Algumas marcas tentam resistir. Em entrevista concedida em julho, Jean-Jacques Guiony, diretor financeiro da LVMH, sugeriu que os aumentos de preços não “vão parar só porque os consumidores aspiracionais estão um pouco pressionados”. Um fato curioso: as vendas das seções de moda e artigos de couro da LVMH caíram 5% no terceiro trimestre de 2024. Portanto, talvez o problema não seja só a pressão, mas também os produtos de qualidade inferior e a preços exorbitantes, como as bolsas Christian Dior de US$ 2.816 que foram descobertas sendo fabricadas em um ateliê italiano exploratório por cerca de US$ 57.

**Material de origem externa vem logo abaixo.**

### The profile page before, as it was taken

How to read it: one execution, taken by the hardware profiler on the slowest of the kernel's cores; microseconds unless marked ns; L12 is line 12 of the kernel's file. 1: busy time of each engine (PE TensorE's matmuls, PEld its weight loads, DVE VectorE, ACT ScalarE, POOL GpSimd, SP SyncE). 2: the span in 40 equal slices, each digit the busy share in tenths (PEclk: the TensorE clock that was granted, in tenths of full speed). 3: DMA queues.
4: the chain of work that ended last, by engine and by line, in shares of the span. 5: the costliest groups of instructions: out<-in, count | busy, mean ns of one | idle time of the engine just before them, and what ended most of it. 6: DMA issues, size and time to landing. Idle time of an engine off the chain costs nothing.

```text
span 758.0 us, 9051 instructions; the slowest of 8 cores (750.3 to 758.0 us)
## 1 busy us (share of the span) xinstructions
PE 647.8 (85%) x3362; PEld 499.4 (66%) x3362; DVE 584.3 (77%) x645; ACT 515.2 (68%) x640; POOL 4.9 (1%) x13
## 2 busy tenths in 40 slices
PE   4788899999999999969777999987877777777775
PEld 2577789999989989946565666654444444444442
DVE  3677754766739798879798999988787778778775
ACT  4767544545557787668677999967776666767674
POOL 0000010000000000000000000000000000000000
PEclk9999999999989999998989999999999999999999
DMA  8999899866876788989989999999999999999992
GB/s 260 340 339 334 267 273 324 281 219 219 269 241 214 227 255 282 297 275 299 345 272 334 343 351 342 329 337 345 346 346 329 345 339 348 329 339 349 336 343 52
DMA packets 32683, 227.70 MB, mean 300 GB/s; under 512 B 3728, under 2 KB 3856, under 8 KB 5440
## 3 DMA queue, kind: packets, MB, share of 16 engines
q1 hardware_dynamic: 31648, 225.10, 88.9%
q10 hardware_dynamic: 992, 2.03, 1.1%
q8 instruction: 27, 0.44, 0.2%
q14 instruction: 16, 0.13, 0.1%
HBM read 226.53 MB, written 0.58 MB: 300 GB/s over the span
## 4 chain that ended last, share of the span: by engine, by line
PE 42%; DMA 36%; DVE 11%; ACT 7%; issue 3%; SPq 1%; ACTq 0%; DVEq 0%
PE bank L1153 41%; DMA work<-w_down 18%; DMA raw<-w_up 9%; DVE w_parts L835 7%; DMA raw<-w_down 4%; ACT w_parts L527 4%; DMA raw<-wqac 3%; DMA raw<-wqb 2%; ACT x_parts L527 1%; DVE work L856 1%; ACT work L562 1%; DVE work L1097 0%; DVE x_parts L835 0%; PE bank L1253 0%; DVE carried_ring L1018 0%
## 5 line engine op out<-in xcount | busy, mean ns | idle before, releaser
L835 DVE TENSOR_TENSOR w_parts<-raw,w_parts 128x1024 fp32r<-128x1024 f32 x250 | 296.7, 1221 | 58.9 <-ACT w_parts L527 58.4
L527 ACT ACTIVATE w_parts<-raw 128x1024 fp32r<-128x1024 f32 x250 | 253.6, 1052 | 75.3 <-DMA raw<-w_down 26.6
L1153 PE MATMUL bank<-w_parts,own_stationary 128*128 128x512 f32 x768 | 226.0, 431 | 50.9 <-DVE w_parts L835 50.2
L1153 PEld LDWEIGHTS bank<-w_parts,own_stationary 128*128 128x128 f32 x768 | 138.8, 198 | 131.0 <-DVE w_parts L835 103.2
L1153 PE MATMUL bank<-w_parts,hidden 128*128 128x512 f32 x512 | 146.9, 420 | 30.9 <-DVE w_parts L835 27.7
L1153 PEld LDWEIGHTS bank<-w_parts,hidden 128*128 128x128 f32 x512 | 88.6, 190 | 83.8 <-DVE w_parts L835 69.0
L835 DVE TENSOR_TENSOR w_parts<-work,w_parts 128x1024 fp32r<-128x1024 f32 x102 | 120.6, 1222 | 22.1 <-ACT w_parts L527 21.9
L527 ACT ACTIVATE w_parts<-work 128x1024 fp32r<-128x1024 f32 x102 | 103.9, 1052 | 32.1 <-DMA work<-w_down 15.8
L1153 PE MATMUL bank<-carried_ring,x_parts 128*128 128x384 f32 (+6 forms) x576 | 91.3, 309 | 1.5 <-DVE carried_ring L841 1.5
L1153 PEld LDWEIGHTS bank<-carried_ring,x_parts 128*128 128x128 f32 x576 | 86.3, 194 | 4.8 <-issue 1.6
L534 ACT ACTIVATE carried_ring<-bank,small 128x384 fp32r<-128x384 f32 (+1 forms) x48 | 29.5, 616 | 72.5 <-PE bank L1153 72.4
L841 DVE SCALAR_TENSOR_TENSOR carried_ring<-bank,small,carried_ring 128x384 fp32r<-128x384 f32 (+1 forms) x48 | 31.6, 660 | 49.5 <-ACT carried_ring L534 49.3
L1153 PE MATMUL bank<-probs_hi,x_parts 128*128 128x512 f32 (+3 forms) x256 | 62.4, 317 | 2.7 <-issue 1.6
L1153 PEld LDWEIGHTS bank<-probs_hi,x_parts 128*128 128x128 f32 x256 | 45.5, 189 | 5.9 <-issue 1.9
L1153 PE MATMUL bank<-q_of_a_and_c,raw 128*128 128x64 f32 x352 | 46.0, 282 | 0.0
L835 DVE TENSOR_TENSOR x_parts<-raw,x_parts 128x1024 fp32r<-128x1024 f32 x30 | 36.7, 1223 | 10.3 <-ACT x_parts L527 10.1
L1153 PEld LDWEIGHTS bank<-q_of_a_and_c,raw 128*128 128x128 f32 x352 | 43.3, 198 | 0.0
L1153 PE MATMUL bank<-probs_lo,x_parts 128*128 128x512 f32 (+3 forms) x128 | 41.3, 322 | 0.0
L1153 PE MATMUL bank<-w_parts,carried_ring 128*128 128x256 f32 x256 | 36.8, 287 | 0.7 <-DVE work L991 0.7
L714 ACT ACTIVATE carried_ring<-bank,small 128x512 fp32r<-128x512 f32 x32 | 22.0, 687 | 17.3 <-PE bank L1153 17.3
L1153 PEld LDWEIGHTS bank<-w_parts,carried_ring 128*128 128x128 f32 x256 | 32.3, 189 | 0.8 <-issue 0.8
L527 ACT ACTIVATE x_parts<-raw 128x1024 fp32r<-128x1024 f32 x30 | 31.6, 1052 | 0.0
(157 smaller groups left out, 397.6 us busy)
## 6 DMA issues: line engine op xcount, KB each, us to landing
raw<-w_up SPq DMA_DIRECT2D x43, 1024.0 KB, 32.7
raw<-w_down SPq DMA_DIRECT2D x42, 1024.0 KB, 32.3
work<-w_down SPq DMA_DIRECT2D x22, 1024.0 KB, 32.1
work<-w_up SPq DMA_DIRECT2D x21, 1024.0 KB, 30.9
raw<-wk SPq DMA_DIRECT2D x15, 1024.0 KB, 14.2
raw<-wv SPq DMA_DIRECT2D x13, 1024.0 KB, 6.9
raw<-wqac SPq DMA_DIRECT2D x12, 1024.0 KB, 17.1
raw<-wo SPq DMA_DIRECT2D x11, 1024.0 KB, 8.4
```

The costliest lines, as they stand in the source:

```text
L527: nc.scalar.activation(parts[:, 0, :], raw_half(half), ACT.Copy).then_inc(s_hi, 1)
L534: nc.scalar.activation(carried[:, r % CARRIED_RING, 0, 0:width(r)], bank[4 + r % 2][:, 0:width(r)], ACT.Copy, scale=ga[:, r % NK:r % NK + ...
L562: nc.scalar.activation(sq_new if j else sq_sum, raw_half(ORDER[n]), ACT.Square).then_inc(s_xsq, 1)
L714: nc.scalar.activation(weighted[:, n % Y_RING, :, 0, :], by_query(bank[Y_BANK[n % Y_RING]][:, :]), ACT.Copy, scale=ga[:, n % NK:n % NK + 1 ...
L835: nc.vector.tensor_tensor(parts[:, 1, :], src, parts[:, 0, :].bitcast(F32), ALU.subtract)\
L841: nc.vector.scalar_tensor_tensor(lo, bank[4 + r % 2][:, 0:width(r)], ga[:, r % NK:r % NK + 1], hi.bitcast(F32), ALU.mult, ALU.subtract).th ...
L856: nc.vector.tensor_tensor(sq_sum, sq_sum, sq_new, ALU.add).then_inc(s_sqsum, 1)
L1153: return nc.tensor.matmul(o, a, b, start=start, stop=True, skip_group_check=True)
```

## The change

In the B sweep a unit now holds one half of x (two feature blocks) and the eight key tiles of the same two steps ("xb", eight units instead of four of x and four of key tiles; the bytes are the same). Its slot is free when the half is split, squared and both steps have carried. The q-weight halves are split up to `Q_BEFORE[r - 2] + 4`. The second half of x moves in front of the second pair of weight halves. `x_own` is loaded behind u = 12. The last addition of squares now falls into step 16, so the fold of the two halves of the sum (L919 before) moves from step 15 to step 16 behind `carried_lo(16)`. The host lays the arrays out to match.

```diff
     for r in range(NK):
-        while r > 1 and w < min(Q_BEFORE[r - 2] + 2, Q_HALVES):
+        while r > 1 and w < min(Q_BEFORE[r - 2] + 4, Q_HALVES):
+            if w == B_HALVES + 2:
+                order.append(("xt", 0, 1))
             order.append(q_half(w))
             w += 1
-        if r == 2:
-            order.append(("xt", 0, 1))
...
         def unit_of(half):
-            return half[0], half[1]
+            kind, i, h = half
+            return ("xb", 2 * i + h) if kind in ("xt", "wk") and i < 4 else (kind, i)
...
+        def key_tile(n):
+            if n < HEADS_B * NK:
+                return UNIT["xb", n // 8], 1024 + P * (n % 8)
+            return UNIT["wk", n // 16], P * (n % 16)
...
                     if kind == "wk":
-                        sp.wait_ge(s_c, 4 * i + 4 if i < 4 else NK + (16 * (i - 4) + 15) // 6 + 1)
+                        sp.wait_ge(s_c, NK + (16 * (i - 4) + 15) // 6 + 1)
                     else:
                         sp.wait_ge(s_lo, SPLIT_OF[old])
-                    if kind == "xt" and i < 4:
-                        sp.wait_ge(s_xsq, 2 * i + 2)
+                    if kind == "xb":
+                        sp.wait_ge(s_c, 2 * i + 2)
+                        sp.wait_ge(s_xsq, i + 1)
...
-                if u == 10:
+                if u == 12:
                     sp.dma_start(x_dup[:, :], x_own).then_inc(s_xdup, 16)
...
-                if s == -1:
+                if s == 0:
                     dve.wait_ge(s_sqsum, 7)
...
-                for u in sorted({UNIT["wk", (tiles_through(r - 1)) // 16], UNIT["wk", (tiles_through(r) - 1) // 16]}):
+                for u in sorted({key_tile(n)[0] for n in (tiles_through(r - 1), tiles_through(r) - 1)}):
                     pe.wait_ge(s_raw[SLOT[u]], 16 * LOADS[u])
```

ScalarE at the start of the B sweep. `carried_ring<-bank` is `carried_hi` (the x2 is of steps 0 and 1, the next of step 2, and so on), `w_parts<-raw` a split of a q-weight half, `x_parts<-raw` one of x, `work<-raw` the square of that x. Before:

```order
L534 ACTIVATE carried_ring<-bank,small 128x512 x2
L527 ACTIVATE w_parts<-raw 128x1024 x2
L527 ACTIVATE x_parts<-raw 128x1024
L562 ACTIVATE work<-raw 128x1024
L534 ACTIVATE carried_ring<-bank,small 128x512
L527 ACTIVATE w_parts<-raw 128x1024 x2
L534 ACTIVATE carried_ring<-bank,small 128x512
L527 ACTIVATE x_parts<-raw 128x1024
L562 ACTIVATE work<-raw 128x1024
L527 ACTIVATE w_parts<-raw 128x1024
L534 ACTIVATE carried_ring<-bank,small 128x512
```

O que houve com esses bastiões de artesanato e glamour, que já foram tão prestigiados? O fundador homônimo da Louis Vuitton nasceu em uma família de artesãos em 1821 e dedicou sua vida a estudar e aperfeiçoar a fabricação de baús. A Chanel foi fundada por Coco Chanel no início do século XX e criou com maestria artigos esportivos para mulheres, libertando-as dos espartilhos. Christian Dior inventou o “New Look” em 1947, silhueta hiperbólica e feminina de design impecável, que trouxe de volta o glamour da Belle Époque depois da austeridade da Segunda Guerra Mundial.

Essas marcas e outras semelhantes mantiveram as tradições e as regras de seus fundadores por muito tempo – até que pararam. Quando os resultados em curto prazo se tornam mais importantes do que a história e o legado, atalhos são tomados, a essência se perde e o produto vira lixo em uma caixa elegante. Uma exceção é a Hermès, que aumentou o custo da bolsa Birkin 30 de couro togo só em 15% de 2019 a 2024, passando de US$ 10.900 para US$ 12.500. Mas muitos afirmam que é necessário gastar uma quantia considerável em outros itens da marca para “ganhar” o privilégio de comprar uma.

Como minhas tristes botas Kiki, a maior parte do luxo de antigamente – aquele que era tão glamoroso, exuberante e requintado que todos entendiam, muitos desejavam e poucos podiam ter – já não tem conserto. Os estabelecimentos que antes eram venerados e se orgulhavam de sua artesania, de seu serviço e do cultivo de uma clientela exigente e leal se tornaram máquinas de marketing em massa, tão elegantes e exclusivas quanto a loja da M&M’s na Times Square.

Atualmente, a gratificação instantânea, os lucros e as aparências são mais desejáveis do que substância, profundidade ou valor intrínseco. E, embora o declínio do “luxo” possa não parecer o fim do mundo (sobretudo com tantos eventos atuais que se assemelham a um apocalipse), sua queda reflete uma decadência mais profunda que está corroendo a maior parte de nossa existência: a educação, a mídia e a literatura, e até os relacionamentos interpessoais e a qualidade de vida.

Mas vamos voltar às compras. Agora é o momento perfeito para procurar artesãos e designers qualificados e independentes, que não estejam comprometidos com metas de produção e com a política dos conglomerados de luxo. Se uma coisa é claramente horrível e absurdamente cara, não compre. Não ostente no Instagram. Diga ao vendedor que você sabe que aquilo é “medíocre”. Certamente, nunca mais colocarei os pés em uma plataforma de Marc Jacobs. Um cóccix machucado já foi sofrimento suficiente. Vou ter prazer em lhe contar tudo sobre isso.

(Katharine K. Zarrella é editora de moda, crítica e palestrante veterana.)